- Work instruction
Could you reproduce, from the records below, everything from the line with "x = _layernorm(x + _L0_gnn_ref(x, adj, L0_gnn_weight), axis=-1)" down to the line with "for name, (base, spread)", keeping both of those lines and changing nothing?

- Records shown
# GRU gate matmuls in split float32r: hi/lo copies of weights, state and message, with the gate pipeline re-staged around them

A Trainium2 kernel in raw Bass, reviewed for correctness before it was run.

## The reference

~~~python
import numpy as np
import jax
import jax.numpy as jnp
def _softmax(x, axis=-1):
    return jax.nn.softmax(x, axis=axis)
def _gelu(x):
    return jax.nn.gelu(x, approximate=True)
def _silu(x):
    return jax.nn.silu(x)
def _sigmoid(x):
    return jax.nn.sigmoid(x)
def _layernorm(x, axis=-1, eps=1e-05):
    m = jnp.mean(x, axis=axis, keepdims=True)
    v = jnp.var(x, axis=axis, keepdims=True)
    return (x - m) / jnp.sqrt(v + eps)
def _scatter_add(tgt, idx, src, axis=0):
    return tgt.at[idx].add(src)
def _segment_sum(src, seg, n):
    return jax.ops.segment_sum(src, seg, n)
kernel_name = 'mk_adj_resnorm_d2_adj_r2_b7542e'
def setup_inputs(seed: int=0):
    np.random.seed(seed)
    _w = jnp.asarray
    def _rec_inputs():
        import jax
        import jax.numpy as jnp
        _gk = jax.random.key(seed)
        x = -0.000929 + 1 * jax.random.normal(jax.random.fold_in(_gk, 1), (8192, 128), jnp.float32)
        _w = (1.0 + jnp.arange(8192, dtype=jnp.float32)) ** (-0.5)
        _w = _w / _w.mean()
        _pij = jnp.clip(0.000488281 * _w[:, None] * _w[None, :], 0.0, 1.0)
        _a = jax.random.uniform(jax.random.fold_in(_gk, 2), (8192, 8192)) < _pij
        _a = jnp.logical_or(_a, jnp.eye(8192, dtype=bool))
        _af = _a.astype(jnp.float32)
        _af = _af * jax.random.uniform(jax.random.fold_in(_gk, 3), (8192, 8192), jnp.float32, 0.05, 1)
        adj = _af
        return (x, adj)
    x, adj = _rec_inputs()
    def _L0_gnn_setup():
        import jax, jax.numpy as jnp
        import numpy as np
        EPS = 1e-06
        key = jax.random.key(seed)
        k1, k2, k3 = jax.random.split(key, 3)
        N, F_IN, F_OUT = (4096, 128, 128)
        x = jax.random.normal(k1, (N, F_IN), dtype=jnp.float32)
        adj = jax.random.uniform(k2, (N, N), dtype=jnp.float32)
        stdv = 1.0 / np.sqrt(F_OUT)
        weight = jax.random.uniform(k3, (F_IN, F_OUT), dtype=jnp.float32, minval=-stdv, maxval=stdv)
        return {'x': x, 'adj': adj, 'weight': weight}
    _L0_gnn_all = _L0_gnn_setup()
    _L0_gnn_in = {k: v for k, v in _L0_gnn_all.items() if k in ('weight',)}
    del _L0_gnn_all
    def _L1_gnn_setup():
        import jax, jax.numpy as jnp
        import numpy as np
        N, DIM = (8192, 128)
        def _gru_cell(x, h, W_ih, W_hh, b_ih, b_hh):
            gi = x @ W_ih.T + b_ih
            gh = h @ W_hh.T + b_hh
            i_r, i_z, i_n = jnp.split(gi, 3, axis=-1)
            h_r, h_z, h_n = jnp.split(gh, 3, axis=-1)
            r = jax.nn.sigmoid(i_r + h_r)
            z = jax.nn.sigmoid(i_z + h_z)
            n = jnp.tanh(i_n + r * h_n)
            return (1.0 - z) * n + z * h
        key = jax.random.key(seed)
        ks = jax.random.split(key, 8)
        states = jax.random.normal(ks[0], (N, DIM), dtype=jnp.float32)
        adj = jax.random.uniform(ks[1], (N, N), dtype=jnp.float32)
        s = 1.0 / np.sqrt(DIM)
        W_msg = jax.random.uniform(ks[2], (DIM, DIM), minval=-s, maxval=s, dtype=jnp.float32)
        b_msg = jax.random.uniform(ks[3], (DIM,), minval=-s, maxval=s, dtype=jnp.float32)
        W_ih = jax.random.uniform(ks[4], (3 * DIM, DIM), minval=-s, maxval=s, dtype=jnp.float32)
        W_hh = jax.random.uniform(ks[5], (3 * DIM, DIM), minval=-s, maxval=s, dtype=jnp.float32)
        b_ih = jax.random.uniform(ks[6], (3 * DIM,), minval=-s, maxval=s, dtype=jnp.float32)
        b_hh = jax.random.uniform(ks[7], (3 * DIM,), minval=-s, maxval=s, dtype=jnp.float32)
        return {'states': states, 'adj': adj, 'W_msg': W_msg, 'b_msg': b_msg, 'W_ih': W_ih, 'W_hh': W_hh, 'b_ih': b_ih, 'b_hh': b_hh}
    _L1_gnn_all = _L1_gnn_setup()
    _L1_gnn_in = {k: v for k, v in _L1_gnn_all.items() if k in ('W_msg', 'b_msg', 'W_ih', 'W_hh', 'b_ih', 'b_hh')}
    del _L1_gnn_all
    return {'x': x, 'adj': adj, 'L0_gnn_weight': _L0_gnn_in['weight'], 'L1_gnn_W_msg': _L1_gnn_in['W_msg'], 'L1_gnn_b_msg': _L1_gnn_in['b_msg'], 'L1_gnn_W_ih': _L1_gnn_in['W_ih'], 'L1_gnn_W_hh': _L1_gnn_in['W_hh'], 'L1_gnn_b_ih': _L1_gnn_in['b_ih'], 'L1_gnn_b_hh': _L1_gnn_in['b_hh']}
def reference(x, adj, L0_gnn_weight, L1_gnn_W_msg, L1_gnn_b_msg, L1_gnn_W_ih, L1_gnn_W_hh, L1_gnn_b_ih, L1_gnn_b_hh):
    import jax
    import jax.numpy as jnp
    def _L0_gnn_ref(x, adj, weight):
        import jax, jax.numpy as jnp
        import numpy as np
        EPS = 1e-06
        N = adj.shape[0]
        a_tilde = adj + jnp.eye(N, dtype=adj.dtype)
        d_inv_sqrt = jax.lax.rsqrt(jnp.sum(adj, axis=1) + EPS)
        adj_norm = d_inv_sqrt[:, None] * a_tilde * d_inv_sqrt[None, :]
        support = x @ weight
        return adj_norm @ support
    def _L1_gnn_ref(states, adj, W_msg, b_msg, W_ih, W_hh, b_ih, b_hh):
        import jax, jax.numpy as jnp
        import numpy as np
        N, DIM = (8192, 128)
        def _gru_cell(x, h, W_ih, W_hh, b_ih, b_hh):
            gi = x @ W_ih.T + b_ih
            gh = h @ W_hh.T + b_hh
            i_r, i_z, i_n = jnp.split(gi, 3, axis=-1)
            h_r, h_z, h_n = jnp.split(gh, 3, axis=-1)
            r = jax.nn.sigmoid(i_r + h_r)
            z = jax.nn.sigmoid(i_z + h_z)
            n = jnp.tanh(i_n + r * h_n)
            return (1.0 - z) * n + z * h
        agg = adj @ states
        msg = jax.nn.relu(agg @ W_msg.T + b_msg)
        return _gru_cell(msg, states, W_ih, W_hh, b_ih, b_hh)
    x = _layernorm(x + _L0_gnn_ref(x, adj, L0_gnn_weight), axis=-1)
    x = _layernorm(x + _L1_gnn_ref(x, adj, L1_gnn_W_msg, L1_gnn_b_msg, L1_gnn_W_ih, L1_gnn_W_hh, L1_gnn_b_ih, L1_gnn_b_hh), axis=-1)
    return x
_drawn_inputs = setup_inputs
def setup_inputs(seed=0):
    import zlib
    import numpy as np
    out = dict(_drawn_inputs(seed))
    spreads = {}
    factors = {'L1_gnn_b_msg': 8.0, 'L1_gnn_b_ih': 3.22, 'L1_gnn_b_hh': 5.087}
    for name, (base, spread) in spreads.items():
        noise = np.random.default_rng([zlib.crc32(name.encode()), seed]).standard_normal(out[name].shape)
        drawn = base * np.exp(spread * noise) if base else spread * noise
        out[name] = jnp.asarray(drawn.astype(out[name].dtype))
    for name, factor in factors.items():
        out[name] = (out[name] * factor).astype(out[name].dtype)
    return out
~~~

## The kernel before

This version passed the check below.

- Task answer
    x = _layernorm(x + _L0_gnn_ref(x, adj, L0_gnn_weight), axis=-1)
    x = _layernorm(x + _L1_gnn_ref(x, adj, L1_gnn_W_msg, L1_gnn_b_msg, L1_gnn_W_ih, L1_gnn_W_hh, L1_gnn_b_ih, L1_gnn_b_hh), axis=-1)
    return x
_drawn_inputs = setup_inputs
def setup_inputs(seed=0):
    import zlib
    import numpy as np
    out = dict(_drawn_inputs(seed))
    spreads = {}
    factors = {'L1_gnn_b_msg': 8.0, 'L1_gnn_b_ih': 3.22, 'L1_gnn_b_hh': 5.087}
    for name, (base, spread) in spreads.items():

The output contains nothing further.